Bagikan:

Jakarta - Calon presiden Indonesia Ganjar Pranowo mengungkapkan lima arah kebijakan dan strategi politik luar negeri Indonesia ke depan.

Menurut Ganjar, proritas yang harus dilakukan yaitu Indonesia menjadi lumbung pangan dunia, kemandirian energi, kedaulatan maritim, 'save haven' industrialisasi dan perlindungan warga negara Indonesia (WNI). 

"Saya akan mengambil beberapa poin yang sangat penting saja, bagaimana pemaknaan politik luar negeri kita yang bebas aktif yang dilakukan melalui lima isu utama yang terkait tentu untuk kepentingan nasional kita," kata Ganjar saat menjadi narasumber dalam forum CSIS, Selasa kemarin.

Pertama terkait lumbung pangan dunia, Ganjar optimis mengungkapkan keyakinannya bahwa Indonesia memiliki potensi besar untuk menjadi lumbung pangan dunia. 

Ganjar menjelaskan potensi Indonesia sebagai lumbung pangan dunia dengan mengacu pada negara-negara di sekitarnya, seperti Vietnam, Thailand, India, dan Tiongkok. 

Ganjar menekankan pentingnya memastikan pasokan pangan yang berkelanjutan, terutama dalam situasi konflik atau perang, sebagai salah satu aspek utama dari konsep lumbung pangan dunia.

"Indonesia punya potensi menjadi lumbung pangan dunia. Di ASEAN, saya kira Vietnam, ada lagi Thailand, India di sekitar kita. Tiongkok punya kemampuan untuk memproduksi itu dan saya kira termasuk Inodnesia. Kalau kita bicara lumbung pangan dunia kita coba memastikan suplai pangan yang berkelanjutan dalam situasi konflik atau perang," kata mantan gubernur Jawa Tengah dua periode. 

Kedua terkait dengan kemandirian energi dalam konteks hubungan internasional, Ganjar mengajak negara-negara sahabat untuk ikut terlibat dalam upaya menyelesaikan permasalahan energi ini. Ia mencatat bahwa kolaborasi internasional sangat penting. 

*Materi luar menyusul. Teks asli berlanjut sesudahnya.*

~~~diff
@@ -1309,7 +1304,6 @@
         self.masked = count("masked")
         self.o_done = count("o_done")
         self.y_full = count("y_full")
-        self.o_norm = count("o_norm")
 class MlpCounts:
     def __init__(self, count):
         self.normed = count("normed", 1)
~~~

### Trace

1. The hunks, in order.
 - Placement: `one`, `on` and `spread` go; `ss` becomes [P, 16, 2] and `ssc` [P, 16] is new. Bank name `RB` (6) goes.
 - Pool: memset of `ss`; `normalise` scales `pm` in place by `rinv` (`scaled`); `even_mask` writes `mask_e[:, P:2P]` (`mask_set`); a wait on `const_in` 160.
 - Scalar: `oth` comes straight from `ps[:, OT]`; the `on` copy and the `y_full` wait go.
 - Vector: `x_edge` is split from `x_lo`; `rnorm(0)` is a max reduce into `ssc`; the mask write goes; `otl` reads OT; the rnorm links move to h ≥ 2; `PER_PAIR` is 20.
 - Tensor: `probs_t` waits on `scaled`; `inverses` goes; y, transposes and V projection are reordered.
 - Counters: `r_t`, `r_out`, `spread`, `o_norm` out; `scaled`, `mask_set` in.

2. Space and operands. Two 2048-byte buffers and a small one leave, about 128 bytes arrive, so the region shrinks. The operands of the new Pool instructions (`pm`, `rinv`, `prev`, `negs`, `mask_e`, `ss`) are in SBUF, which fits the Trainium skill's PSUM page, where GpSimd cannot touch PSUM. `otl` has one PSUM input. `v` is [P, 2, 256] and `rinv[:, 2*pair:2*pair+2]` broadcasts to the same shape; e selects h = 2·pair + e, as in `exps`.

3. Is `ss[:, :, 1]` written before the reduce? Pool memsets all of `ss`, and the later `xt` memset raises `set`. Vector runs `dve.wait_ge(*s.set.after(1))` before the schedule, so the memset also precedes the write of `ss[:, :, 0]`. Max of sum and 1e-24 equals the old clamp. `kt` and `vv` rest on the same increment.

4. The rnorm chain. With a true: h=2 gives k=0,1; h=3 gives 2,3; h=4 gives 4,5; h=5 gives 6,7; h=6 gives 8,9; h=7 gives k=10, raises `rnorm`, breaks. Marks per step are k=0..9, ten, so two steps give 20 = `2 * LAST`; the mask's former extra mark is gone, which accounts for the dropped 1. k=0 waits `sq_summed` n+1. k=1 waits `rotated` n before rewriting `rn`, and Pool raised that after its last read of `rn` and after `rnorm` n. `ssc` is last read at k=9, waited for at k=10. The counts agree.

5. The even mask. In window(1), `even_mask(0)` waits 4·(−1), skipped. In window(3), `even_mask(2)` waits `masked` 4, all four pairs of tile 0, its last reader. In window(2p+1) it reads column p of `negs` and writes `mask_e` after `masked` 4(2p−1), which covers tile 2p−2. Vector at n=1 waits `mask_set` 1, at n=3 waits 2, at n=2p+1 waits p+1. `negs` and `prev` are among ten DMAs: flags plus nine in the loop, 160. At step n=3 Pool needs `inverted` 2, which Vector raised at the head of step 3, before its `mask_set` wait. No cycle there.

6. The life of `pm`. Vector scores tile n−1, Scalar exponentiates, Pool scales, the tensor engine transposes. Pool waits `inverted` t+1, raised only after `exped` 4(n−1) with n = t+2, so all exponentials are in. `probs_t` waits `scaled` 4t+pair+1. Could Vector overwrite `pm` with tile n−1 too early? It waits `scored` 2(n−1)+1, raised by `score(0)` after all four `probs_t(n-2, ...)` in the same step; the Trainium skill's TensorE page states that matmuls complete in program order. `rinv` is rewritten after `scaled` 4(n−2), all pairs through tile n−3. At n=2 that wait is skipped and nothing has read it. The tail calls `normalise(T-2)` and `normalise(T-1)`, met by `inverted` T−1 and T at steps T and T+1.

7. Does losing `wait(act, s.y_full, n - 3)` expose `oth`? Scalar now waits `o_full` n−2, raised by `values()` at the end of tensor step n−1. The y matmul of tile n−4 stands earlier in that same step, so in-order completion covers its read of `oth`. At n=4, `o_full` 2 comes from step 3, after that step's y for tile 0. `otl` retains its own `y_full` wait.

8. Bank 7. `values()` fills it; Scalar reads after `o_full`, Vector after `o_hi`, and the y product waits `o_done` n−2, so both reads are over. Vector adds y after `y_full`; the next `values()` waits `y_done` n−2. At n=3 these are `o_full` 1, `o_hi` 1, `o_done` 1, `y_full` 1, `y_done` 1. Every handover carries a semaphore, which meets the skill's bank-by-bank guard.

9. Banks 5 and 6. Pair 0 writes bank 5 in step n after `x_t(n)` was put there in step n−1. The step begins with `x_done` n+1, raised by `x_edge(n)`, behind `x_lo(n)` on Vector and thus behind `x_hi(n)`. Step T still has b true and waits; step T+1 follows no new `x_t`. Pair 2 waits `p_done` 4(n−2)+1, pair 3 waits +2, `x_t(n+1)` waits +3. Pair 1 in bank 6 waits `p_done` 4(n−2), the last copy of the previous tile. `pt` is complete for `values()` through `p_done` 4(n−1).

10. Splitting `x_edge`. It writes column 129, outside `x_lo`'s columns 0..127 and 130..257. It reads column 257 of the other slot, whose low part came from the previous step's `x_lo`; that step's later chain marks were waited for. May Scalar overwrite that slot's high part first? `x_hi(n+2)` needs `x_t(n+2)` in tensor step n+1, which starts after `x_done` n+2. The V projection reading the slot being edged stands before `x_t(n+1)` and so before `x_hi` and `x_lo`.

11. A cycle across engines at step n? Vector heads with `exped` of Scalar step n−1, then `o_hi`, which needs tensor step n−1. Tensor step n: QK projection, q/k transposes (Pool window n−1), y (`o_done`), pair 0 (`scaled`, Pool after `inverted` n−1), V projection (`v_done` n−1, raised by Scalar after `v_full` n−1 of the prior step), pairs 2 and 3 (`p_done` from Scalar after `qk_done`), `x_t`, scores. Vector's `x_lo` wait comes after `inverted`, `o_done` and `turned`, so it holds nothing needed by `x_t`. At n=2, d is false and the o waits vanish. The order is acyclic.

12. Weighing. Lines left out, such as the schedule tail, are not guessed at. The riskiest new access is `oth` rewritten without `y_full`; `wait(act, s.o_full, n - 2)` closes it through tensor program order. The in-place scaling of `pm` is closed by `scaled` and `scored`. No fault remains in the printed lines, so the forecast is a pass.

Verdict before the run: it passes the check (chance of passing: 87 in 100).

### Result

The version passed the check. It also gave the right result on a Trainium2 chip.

Ganjar menekankan bahwa hilirisasi harus mencakup berbagai aspek, tidak hanya sebatas komoditas seperti nikel dan minyak sawit. Potensi pertumbuhan ekonomi digital yang tinggi juga harus dimanfaatkan.

Selain itu, Ganjar juga mencatat bahwa Indonesia memiliki surplus listrik, yang dalam konteks ASEAN dapat dijadikan peluang untuk ekspor. Ini adalah langkah positif dalam mendukung transisi menuju energi bersih dan mendukung kerja sama regional dalam bidang energi.

"Dan kemudian hari ini kita ada surplus listrik yang dalam konteks ASEAN, sebenarnya kita juga bisa mendorong listrik itu untuk bisa kita ekspor," tegas mantan anggota DPR RI tersebut. 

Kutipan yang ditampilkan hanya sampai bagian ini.